#### YOUR TASK:
The full listing, from first line to last, should be set down again exactly.
_ _ _
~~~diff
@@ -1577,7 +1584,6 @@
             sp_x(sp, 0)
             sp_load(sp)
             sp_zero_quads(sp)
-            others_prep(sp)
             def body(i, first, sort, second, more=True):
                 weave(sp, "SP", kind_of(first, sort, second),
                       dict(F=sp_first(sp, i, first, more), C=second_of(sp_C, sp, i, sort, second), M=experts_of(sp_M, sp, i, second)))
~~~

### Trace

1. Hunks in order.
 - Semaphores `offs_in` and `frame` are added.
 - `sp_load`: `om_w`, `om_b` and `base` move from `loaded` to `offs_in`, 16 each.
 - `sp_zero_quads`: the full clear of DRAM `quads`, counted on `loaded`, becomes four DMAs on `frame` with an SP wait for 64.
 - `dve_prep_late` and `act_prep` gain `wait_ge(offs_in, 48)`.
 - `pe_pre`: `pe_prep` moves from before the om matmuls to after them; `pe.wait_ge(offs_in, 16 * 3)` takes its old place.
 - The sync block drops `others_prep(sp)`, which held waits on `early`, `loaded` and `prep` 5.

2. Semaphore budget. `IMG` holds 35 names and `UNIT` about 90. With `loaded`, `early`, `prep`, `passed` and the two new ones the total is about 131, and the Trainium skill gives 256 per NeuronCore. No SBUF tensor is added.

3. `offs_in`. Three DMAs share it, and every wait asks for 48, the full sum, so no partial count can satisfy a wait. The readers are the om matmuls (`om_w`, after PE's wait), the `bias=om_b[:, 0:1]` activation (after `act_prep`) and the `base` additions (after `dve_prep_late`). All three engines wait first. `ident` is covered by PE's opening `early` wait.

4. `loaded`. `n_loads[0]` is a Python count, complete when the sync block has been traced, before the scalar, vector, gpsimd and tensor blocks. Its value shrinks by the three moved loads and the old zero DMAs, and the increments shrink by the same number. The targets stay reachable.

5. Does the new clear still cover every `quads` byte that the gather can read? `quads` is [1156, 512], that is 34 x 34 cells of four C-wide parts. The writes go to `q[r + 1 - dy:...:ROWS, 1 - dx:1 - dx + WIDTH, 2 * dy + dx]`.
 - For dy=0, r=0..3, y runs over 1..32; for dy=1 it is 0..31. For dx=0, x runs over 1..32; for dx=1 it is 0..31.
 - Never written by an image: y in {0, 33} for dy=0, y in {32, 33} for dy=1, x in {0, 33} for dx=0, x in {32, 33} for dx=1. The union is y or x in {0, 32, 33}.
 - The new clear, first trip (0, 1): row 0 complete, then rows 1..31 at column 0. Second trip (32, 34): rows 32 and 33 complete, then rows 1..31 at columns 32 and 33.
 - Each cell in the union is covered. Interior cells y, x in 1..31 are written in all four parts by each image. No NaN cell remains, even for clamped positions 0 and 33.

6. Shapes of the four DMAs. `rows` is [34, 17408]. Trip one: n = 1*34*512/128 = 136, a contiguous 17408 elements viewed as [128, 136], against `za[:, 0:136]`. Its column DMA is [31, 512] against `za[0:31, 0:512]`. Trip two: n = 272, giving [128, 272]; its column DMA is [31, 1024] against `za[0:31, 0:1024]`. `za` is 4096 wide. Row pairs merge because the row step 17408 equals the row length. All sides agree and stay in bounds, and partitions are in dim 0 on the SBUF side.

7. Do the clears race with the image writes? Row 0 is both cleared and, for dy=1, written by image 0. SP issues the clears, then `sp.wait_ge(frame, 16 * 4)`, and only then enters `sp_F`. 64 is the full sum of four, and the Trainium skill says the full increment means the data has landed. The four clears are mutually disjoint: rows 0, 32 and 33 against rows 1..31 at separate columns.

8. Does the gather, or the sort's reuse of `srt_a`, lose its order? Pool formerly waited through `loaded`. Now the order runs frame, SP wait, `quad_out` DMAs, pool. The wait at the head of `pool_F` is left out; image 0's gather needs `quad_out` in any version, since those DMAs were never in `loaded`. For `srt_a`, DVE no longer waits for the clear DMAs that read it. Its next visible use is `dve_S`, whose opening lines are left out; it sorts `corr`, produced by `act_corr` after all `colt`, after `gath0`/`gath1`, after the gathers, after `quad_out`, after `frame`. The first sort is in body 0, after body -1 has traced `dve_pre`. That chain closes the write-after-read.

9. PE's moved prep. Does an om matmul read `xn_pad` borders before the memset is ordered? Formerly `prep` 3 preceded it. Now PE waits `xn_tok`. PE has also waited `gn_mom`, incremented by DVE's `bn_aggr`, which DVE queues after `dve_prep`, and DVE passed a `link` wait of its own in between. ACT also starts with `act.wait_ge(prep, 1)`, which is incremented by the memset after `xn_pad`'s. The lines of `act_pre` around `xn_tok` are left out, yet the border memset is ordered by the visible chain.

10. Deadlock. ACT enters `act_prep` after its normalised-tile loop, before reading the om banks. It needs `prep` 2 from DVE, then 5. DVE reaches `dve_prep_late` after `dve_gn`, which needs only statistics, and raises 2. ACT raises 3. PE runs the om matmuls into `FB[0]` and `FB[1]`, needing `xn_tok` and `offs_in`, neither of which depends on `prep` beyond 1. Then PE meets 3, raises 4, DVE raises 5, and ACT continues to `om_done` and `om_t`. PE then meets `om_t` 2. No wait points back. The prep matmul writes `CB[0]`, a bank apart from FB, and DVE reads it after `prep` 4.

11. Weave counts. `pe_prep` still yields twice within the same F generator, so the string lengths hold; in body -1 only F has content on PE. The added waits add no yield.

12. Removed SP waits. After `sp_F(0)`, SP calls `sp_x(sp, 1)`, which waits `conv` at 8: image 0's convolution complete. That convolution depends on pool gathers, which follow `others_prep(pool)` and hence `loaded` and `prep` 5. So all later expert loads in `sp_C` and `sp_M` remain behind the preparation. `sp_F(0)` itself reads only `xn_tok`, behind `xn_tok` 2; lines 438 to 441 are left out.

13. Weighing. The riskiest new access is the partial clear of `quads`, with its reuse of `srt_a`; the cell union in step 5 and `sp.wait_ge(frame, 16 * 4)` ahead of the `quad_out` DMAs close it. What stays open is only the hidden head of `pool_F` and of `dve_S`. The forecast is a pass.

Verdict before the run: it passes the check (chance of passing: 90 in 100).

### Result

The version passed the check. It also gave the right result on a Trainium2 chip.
_ _ _
#### TASK RESPONSE:
~~~diff
@@ -1577,7 +1584,6 @@
             sp_x(sp, 0)
             sp_load(sp)
             sp_zero_quads(sp)
-            others_prep(sp)
             def body(i, first, sort, second, more=True):
                 weave(sp, "SP", kind_of(first, sort, second),
                       dict(F=sp_first(sp, i, first, more), C=second_of(sp_C, sp, i, sort, second), M=experts_of(sp_M, sp, i, second)))
~~~

### Trace

1. Hunks in order.
 - Semaphores `offs_in` and `frame` are added.
 - `sp_load`: `om_w`, `om_b` and `base` move from `loaded` to `offs_in`, 16 each.
 - `sp_zero_quads`: the full clear of DRAM `quads`, counted on `loaded`, becomes four DMAs on `frame` with an SP wait for 64.
 - `dve_prep_late` and `act_prep` gain `wait_ge(offs_in, 48)`.
 - `pe_pre`: `pe_prep` moves from before the om matmuls to after them; `pe.wait_ge(offs_in, 16 * 3)` takes its old place.
 - The sync block drops `others_prep(sp)`, which held waits on `early`, `loaded` and `prep` 5.

2. Semaphore budget. `IMG` holds 35 names and `UNIT` about 90. With `loaded`, `early`, `prep`, `passed` and the two new ones the total is about 131, and the Trainium skill gives 256 per NeuronCore. No SBUF tensor is added.

3. `offs_in`. Three DMAs share it, and every wait asks for 48, the full sum, so no partial count can satisfy a wait. The readers are the om matmuls (`om_w`, after PE's wait), the `bias=om_b[:, 0:1]` activation (after `act_prep`) and the `base` additions (after `dve_prep_late`). All three engines wait first. `ident` is covered by PE's opening `early` wait.

4. `loaded`. `n_loads[0]` is a Python count, complete when the sync block has been traced, before the scalar, vector, gpsimd and tensor blocks. Its value shrinks by the three moved loads and the old zero DMAs, and the increments shrink by the same number. The targets stay reachable.

5. Does the new clear still cover every `quads` byte that the gather can read? `quads` is [1156, 512], that is 34 x 34 cells of four C-wide parts. The writes go to `q[r + 1 - dy:...:ROWS, 1 - dx:1 - dx + WIDTH, 2 * dy + dx]`.
 - For dy=0, r=0..3, y runs over 1..32; for dy=1 it is 0..31. For dx=0, x runs over 1..32; for dx=1 it is 0..31.
 - Never written by an image: y in {0, 33} for dy=0, y in {32, 33} for dy=1, x in {0, 33} for dx=0, x in {32, 33} for dx=1. The union is y or x in {0, 32, 33}.
 - The new clear, first trip (0, 1): row 0 complete, then rows 1..31 at column 0. Second trip (32, 34): rows 32 and 33 complete, then rows 1..31 at columns 32 and 33.
 - Each cell in the union is covered. Interior cells y, x in 1..31 are written in all four parts by each image. No NaN cell remains, even for clamped positions 0 and 33.

6. Shapes of the four DMAs. `rows` is [34, 17408]. Trip one: n = 1*34*512/128 = 136, a contiguous 17408 elements viewed as [128, 136], against `za[:, 0:136]`. Its column DMA is [31, 512] against `za[0:31, 0:512]`. Trip two: n = 272, giving [128, 272]; its column DMA is [31, 1024] against `za[0:31, 0:1024]`. `za` is 4096 wide. Row pairs merge because the row step 17408 equals the row length. All sides agree and stay in bounds, and partitions are in dim 0 on the SBUF side.

7. Do the clears race with the image writes? Row 0 is both cleared and, for dy=1, written by image 0. SP issues the clears, then `sp.wait_ge(frame, 16 * 4)`, and only then enters `sp_F`. 64 is the full sum of four, and the Trainium skill says the full increment means the data has landed. The four clears are mutually disjoint: rows 0, 32 and 33 against rows 1..31 at separate columns.

8. Does the gather, or the sort's reuse of `srt_a`, lose its order? Pool formerly waited through `loaded`. Now the order runs frame, SP wait, `quad_out` DMAs, pool. The wait at the head of `pool_F` is left out; image 0's gather needs `quad_out` in any version, since those DMAs were never in `loaded`. For `srt_a`, DVE no longer waits for the clear DMAs that read it. Its next visible use is `dve_S`, whose opening lines are left out; it sorts `corr`, produced by `act_corr` after all `colt`, after `gath0`/`gath1`, after the gathers, after `quad_out`, after `frame`. The first sort is in body 0, after body -1 has traced `dve_pre`. That chain closes the write-after-read.

9. PE's moved prep. Does an om matmul read `xn_pad` borders before the memset is ordered? Formerly `prep` 3 preceded it. Now PE waits `xn_tok`. PE has also waited `gn_mom`, incremented by DVE's `bn_aggr`, which DVE queues after `dve_prep`, and DVE passed a `link` wait of its own in between. ACT also starts with `act.wait_ge(prep, 1)`, which is incremented by the memset after `xn_pad`'s. The lines of `act_pre` around `xn_tok` are left out, yet the border memset is ordered by the visible chain.

10. Deadlock. ACT enters `act_prep` after its normalised-tile loop, before reading the om banks. It needs `prep` 2 from DVE, then 5. DVE reaches `dve_prep_late` after `dve_gn`, which needs only statistics, and raises 2. ACT raises 3. PE runs the om matmuls into `FB[0]` and `FB[1]`, needing `xn_tok` and `offs_in`, neither of which depends on `prep` beyond 1. Then PE meets 3, raises 4, DVE raises 5, and ACT continues to `om_done` and `om_t`. PE then meets `om_t` 2. No wait points back. The prep matmul writes `CB[0]`, a bank apart from FB, and DVE reads it after `prep` 4.

11. Weave counts. `pe_prep` still yields twice within the same F generator, so the string lengths hold; in body -1 only F has content on PE. The added waits add no yield.

12. Removed SP waits. After `sp_F(0)`, SP calls `sp_x(sp, 1)`, which waits `conv` at 8: image 0's convolution complete. That convolution depends on pool gathers, which follow `others_prep(pool)` and hence `loaded` and `prep` 5. So all later expert loads in `sp_C` and `sp_M` remain behind the preparation. `sp_F(0)` itself reads only `xn_tok`, behind `xn_tok` 2; lines 438 to 441 are left out.

13. Weighing. The riskiest new access is the partial clear of `quads`, with its reuse of `srt_a`; the cell union in step 5 and `sp.wait_ge(frame, 16 * 4)` ahead of the `quad_out` DMAs close it. What stays open is only the hidden head of `pool_F` and of `dve_S`. The forecast is a pass.

Verdict before the run: it passes the check (chance of passing: 90 in 100).

### Result

The version passed the check. It also gave the right result on a Trainium2 chip.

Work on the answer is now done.